Lintasbalikpapan.com – Pekan ke-29 BRI Super League 2025/2026 membawa dinamika baru dalam perebutan gelar juara. Persib Bandung memang masih bertahan di posisi teratas klasemen, namun situasinya kini jauh dari kata aman. Setelah seluruh tim menyelesaikan pertandingan pekan ini, posisi Persib tidak lagi unggul secara poin dari pesaing terdekatnya, Borneo FC.
Sebelumnya, Persib sempat memiliki keunggulan dua angka. Namun hasil kurang maksimal dalam dua laga terakhir membuat jarak tersebut menghilang begitu saja. Hasil imbang kontra Dewa United dan Arema FC menjadi faktor utama yang menghambat laju Maung Bandung. Kehilangan empat poin dalam dua pertandingan jelas menjadi sinyal bahaya, terutama di fase krusial kompetisi seperti sekarang.
Dengan koleksi 66 poin dari 29 laga, Persib kini harus berbagi posisi puncak dengan Borneo FC. Meski masih berada di peringkat pertama, tekanan kini semakin terasa karena persaingan semakin ketat dan margin kesalahan semakin kecil.
BRI Super League: Persib vs Borneo FC, Siapa Lebih Layak di Puncak?
Jika melihat lebih dalam, persaingan antara Persib Bandung dan Borneo FC bukan hanya soal poin, tetapi juga performa tim secara keseluruhan. Persib mencatatkan 20 kemenangan, enam hasil imbang, dan tiga kekalahan. Sementara Borneo FC sedikit lebih unggul dalam jumlah kemenangan dengan 21 kali menang, meskipun mereka lebih sering kalah.
Dari segi produktivitas, Borneo FC tampil lebih agresif di lini depan dengan total 61 gol. Angka ini jauh di atas Persib yang mencetak 50 gol. Namun, keunggulan Persib terlihat jelas di sektor pertahanan. Mereka hanya kebobolan 18 gol, jauh lebih solid dibandingkan Borneo FC yang sudah kemasukan 28 gol.
Selisih gol menjadi faktor menarik lainnya. Borneo FC unggul tipis dengan +33, sedangkan Persib berada di angka +32. Ini menunjukkan bahwa kedua tim benar-benar bersaing ketat dalam segala aspek, mulai dari serangan hingga pertahanan.
Dengan kondisi seperti ini, perebutan gelar juara dipastikan akan berlangsung sengit hingga pekan-pekan terakhir. Konsistensi dan mental bertanding akan menjadi pembeda utama di antara kedua tim.
Kemenangan Borneo FC Jadi Penentu, Semen Padang Makin Terpuruk
Salah satu faktor yang membuat persaingan semakin panas adalah kemenangan meyakinkan Borneo FC atas Semen Padang. Bermain di kandang sendiri, Borneo FC tampil dominan dan berhasil menang dengan skor telak 3-0.
Gol cepat di awal pertandingan langsung membuka jalan bagi tim tuan rumah untuk mengontrol jalannya laga. Keunggulan semakin diperbesar di babak pertama, sebelum akhirnya memastikan kemenangan dengan gol penutup di masa injury time.
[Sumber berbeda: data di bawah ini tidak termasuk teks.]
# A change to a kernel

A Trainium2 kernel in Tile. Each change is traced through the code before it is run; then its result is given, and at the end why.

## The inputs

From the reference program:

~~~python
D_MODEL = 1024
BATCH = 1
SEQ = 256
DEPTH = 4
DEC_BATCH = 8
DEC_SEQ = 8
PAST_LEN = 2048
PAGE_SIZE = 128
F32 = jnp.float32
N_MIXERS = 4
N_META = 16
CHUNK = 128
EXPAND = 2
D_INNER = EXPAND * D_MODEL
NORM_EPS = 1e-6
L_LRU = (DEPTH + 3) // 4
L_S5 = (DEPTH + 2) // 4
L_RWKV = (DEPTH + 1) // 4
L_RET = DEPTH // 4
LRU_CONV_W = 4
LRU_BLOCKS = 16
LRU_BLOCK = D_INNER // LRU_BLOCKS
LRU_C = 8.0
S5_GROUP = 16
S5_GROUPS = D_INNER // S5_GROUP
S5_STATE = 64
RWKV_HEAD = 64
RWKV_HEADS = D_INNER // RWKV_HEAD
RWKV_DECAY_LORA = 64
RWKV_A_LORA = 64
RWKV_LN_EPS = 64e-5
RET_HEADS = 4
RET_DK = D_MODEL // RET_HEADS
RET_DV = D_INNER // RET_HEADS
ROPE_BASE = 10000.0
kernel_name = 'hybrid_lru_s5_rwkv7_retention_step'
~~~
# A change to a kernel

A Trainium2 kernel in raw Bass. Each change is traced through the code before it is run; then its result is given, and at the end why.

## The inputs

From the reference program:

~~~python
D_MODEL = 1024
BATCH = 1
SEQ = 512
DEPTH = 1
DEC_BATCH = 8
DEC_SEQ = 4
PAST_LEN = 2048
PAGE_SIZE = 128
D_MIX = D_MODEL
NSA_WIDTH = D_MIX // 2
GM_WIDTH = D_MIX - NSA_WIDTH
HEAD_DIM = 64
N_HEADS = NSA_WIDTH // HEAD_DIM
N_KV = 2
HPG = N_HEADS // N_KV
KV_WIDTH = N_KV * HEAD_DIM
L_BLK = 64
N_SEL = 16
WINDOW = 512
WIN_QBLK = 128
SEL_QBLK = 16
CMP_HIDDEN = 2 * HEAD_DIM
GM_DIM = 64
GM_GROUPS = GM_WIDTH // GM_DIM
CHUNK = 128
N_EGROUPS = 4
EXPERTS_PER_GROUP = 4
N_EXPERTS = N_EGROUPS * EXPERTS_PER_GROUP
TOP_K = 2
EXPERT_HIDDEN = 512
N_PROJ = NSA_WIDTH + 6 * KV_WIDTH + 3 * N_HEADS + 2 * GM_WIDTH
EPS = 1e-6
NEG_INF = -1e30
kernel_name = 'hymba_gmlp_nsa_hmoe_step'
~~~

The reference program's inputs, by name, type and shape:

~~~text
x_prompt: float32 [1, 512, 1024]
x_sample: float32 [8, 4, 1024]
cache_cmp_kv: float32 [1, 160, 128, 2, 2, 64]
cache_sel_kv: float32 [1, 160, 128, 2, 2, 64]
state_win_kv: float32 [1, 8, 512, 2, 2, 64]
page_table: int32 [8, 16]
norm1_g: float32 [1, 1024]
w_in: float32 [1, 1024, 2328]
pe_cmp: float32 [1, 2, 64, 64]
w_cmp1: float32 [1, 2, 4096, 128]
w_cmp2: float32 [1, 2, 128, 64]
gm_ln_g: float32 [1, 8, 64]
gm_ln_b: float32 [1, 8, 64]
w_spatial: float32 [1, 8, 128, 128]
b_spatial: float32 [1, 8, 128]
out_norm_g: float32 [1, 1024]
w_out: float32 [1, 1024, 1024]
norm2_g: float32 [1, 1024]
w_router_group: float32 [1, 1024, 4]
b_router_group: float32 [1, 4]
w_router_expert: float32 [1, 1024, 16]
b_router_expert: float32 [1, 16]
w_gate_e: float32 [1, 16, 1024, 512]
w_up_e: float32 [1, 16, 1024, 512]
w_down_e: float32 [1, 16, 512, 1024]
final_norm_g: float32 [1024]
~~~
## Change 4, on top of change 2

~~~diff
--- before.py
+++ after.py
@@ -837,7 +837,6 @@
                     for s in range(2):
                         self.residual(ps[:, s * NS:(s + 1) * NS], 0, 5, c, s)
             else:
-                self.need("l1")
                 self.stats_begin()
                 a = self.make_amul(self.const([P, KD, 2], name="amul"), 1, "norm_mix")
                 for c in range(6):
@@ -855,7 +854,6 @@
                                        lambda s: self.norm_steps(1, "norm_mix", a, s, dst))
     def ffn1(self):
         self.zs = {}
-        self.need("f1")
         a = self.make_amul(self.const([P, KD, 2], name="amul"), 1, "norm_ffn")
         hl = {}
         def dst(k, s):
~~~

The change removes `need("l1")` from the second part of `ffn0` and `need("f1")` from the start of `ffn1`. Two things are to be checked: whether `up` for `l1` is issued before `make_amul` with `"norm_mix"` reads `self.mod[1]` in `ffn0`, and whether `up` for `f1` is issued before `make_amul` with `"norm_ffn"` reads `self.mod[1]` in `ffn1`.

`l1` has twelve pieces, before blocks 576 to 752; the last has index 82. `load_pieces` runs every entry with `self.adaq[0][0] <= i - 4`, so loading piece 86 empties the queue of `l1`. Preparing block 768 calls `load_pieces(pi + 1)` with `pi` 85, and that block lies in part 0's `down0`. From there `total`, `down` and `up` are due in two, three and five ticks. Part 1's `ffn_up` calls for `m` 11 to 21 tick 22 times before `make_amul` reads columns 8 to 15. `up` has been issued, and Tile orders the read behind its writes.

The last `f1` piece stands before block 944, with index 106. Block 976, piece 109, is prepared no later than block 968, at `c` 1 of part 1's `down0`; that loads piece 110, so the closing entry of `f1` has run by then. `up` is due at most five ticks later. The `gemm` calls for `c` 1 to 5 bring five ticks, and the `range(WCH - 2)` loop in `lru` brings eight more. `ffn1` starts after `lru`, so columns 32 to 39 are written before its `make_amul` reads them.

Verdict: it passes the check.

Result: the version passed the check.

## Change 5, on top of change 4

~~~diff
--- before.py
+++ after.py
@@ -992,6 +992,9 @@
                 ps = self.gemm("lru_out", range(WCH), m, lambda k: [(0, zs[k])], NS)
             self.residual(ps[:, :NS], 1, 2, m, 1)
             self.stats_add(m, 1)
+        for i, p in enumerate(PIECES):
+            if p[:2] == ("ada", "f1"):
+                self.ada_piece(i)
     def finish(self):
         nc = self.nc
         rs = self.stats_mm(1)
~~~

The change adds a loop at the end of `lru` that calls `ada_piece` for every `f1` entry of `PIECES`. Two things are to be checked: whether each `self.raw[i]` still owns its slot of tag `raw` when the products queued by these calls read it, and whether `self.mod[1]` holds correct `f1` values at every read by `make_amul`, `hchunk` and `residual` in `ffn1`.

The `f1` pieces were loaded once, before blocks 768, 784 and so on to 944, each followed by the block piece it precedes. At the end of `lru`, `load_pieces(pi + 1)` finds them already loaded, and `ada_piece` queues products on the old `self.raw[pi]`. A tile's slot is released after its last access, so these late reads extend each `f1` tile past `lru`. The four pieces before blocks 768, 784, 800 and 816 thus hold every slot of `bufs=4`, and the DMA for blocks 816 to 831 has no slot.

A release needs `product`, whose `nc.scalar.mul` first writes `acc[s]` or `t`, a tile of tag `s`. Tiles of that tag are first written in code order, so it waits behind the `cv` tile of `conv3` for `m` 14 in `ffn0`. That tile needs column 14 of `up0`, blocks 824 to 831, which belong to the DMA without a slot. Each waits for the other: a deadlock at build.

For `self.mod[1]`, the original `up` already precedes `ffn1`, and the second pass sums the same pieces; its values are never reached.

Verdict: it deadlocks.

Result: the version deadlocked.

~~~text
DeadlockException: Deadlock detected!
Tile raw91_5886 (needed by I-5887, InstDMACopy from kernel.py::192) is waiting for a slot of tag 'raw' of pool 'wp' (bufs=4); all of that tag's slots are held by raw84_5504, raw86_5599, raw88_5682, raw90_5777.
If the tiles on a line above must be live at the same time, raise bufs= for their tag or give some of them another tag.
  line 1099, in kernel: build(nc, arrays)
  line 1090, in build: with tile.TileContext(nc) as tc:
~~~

Hasil ini tidak hanya memperkuat posisi Borneo FC di papan atas, tetapi juga memperburuk kondisi Semen Padang.
Tim berjuluk Kabau Sirah tersebut kini semakin terbenam di zona degradasi. Dengan hanya mengoleksi 20 poin dari 29 pertandingan, peluang mereka untuk bertahan di liga semakin menipis. Konsistensi buruk sepanjang musim menjadi penyebab utama sulitnya mereka keluar dari tekanan.
Sementara itu, di papan atas, Persija Jakarta masih mengintai di posisi ketiga dengan 59 poin. Meski selisihnya cukup jauh, peluang untuk mengejar tetap terbuka jika dua tim teratas kehilangan momentum. Di posisi keempat, Bhayangkara FC juga berusaha menjaga konsistensi untuk tetap bersaing di zona elite.
Dengan kompetisi yang semakin mendekati akhir musim, setiap pertandingan kini memiliki arti besar. Persib Bandung harus segera menemukan kembali performa terbaiknya jika ingin tetap bertahan di puncak, sementara Borneo FC siap memanfaatkan setiap celah untuk merebut singgasana.